А она, еще сильнее зарыдав, отвечает:
– Сталин умер!
Я сразу вспомнила забор, будку с охраной и подумала: «Не уберегли!»
Мама никак не могла успокоиться, всхлипывала и бормотала:
– Енді не боламыз, не боламыз? (Что теперь с нами будет?)
Уже взрослой я так и не смогла объяснить себе, почему она так горевала, почему, несмотря ни на что, люди верили ему и связывали с ним свои надежды? Позже, уже через много лет, на мой вопрос о Сталине она ответила так:
– Мы ждали, что Сталин вернет нас на Кавказ. Поймет, что мы невиновны. А с его уходом было неизвестно, что будет с нами. Как будто остались на полпути…
В марте 1953 года кончина главного Тирана страны воспринималась как трагедия вселенского масштаба. В стране был объявлен четырехдневный траур. После похорон Сталина протяжно завыли гудки на заводах по всей стране. Позднее поэт Евгений Евтушенко по этому поводу написал: «Этот многотрубный вой, от которого кровь стыла в жилах, напоминал адский вопль умирающего мифического чудовища…»

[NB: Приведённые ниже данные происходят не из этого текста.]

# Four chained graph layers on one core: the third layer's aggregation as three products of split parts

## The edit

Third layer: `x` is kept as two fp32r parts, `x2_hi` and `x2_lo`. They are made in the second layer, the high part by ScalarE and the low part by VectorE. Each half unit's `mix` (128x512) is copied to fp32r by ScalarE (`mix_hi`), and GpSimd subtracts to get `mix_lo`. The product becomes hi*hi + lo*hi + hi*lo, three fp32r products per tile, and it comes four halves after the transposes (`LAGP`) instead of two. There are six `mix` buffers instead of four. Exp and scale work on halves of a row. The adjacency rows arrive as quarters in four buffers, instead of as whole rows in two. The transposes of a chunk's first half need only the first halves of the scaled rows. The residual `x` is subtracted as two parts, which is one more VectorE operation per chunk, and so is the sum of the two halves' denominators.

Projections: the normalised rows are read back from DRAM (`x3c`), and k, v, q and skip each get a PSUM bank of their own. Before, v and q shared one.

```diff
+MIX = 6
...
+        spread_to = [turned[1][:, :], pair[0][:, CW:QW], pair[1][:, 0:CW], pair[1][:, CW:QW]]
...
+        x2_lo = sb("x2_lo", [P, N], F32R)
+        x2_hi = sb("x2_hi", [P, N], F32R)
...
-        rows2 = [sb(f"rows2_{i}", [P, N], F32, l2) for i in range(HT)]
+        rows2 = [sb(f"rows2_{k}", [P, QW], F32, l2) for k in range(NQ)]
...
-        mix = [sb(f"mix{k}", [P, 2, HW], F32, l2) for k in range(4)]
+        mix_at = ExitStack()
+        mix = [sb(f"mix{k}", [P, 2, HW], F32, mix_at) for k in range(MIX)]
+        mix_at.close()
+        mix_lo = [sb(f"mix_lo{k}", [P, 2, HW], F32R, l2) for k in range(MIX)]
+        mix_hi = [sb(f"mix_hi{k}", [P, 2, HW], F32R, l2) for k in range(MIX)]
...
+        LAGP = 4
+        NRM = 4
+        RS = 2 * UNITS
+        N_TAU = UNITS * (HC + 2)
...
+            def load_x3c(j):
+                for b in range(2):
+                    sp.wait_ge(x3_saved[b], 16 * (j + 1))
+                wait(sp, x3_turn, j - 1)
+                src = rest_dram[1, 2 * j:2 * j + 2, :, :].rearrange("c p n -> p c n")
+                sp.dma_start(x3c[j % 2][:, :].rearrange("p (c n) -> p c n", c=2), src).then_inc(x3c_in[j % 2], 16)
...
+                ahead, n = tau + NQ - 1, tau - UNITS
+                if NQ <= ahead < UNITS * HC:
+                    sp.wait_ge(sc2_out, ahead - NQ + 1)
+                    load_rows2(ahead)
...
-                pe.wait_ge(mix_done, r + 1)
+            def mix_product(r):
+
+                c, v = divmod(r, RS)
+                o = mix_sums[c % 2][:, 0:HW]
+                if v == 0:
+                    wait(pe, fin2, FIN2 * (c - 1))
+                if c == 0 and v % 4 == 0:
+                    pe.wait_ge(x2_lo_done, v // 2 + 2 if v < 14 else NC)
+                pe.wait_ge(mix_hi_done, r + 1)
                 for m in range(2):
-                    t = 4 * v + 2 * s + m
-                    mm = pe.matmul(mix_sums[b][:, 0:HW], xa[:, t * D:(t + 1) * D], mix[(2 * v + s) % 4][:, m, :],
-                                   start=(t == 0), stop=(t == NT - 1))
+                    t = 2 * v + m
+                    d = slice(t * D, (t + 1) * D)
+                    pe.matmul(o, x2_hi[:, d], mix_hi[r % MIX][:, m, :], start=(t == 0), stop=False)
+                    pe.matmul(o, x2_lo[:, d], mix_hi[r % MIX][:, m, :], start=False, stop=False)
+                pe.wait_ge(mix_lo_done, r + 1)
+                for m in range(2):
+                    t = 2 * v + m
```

В общественной жизни царила атмосфера всеобщего шока, все ждали, что жизнь в одночасье может измениться к худшему. Впрочем, были и другие настроения, вызванные смертью, казалось бы, бессмертного вождя: от сказанного вслух «Ну что, сдох этот…» и до мыслей про себя «ну наконец-то!»
Миллионы заключенных и ссыльных, которые томились в лагерях и проживали на поселениях, восприняли эту новость радостно. Ссыльные, встречаясь, еще не смели высказать свои надежды, но уже не таили повеселевшего взгляда.

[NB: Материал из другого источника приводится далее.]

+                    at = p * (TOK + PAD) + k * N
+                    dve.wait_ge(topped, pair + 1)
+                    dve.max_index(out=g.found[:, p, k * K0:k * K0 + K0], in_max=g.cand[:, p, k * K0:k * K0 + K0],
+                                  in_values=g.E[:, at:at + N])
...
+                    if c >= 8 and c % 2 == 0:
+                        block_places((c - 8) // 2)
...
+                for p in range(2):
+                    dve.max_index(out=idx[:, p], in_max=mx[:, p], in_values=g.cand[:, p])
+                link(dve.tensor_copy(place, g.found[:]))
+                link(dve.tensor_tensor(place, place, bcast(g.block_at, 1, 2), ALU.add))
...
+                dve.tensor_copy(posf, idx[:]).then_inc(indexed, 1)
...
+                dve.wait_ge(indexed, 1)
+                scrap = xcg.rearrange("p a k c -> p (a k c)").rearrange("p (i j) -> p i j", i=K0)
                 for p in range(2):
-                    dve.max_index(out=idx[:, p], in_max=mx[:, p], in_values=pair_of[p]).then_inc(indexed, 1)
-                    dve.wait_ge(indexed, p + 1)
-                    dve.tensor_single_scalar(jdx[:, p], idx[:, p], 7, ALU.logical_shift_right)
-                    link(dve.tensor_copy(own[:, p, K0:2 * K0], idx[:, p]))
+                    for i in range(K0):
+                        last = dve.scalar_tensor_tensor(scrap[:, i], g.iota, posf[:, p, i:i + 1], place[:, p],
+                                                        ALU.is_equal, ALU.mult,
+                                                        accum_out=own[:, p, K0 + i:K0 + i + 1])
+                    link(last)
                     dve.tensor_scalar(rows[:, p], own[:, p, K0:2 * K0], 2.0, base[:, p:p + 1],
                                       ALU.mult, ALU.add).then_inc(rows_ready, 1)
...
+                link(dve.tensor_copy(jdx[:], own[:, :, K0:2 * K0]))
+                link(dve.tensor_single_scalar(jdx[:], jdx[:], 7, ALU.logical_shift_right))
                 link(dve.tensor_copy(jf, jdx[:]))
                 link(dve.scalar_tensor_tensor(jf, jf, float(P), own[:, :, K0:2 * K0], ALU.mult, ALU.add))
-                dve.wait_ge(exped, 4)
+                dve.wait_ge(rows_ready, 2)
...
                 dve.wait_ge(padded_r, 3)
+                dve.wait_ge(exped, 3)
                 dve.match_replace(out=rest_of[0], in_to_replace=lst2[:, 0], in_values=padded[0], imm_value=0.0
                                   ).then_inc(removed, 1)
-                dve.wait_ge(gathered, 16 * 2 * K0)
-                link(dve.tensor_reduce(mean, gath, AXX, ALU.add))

В 1957 году вышел указ, который разрешал депортированным чеченцам вернуться на родину. Все это время мамины родители: отец Махмуд, его жены Кели и Бату, дети Ахмед, Шахид, Леча, Курбика и Зулпа жили в г. Караганде, поселке Мелькомбинат по ул. Мельничной. Они очень часто приезжали в гости к Аязбаю, Дикбер ездила к ним на лето, меня отправляли к ним в помощь, там я усвоила чеченский язык. Приезжали и двоюродные мамины братья в любое время суток и останавливались у нас. Они работали шоферами на бензовозах, и, когда задували бураны, подолгу жили в Корнеевке. Они любили нас, детей, тискали, баловали, от них пахло махоркой и бензином. Махмуд с помощью Аязбая построил в Караганде очень хороший дом на два крыла. В одном крыле жил он сам с Кели и сыновьями. А в другом крыле – Бату с детьми. Посередине были большие зеленые ворота. По тем временам это был очень добротный кирпичный дом с верандами и отдельно стоящей большой кухней. Глава семейства часто сидел на веранде и пил черный чай с кусковым сахаром из стакана с блюдцем. Вкус того чая не забыть до сих пор…
Когда издали указ о разрешении вернуться на Родину, для чеченцев и ингушей это стало одновременно волнующим и шокирующим событием. Уже выросли их дети, которые только слышали, что есть такая земля, где все было по-другому, где дом – это «ц1ено» и где было лучше, чем тут. У дедушки Махмуда была радиола – большая ценность по тем временам. Сверху ставили грампластинки, а радио располагалось в нижней части ящика. По радио слушали новости, ловили музыку на коротких волнах, иногда даже можно было поймать чеченские мелодии. Я помню, как громко звучала музыка из той радиолы, и у всех сразу поднималось настроение. А еще на радиоле был зеленая лампочка. Она мигала в ритм мелодии, невозможно было оторвать глаз от этого чуда. И новость об указе дедушка узнал, слушая это радио. Многие сразу же засобирались в дорогу, начали распродавать нажитое. Но как быть с похороненными в чужой земле близкими и родными?
Старейшины собирались, обсуждали эту проблему, некоторые категорически не хотели оставлять прах умерших, другие с ними не соглашались. Не сразу, постепенно, в течение многих лет, большинству вайнахов удалось перезахоронить тела близких на родине.
Нет, наверное, на свете другого такого народа, который так любил бы свою землю, так чтил свои традиции, религию и язык, как чеченцы. Может, эта неистовость во всем, что касается их родины, нации, и спасла этот немногочисленный народ от вымирания.
Новость о переезде стала долгожданной для всех и ужасной для Дикбер. В один из дней Шахид привез эту весть к нам домой.
– Вы слышали, вышел указ, по которому нам разрешают вернуться в Чечню?! – счастливый, заявил он. Потом сгреб в охапку нас, детей, и начал по одному подкидывать, радостно смеясь.
– Это точно, Шахид? – серьезно спросила его Дикбер.
– Да-а-а! – закричал брат, продолжая играть с малышней, потом, увидев серое лицо сестры, остановился.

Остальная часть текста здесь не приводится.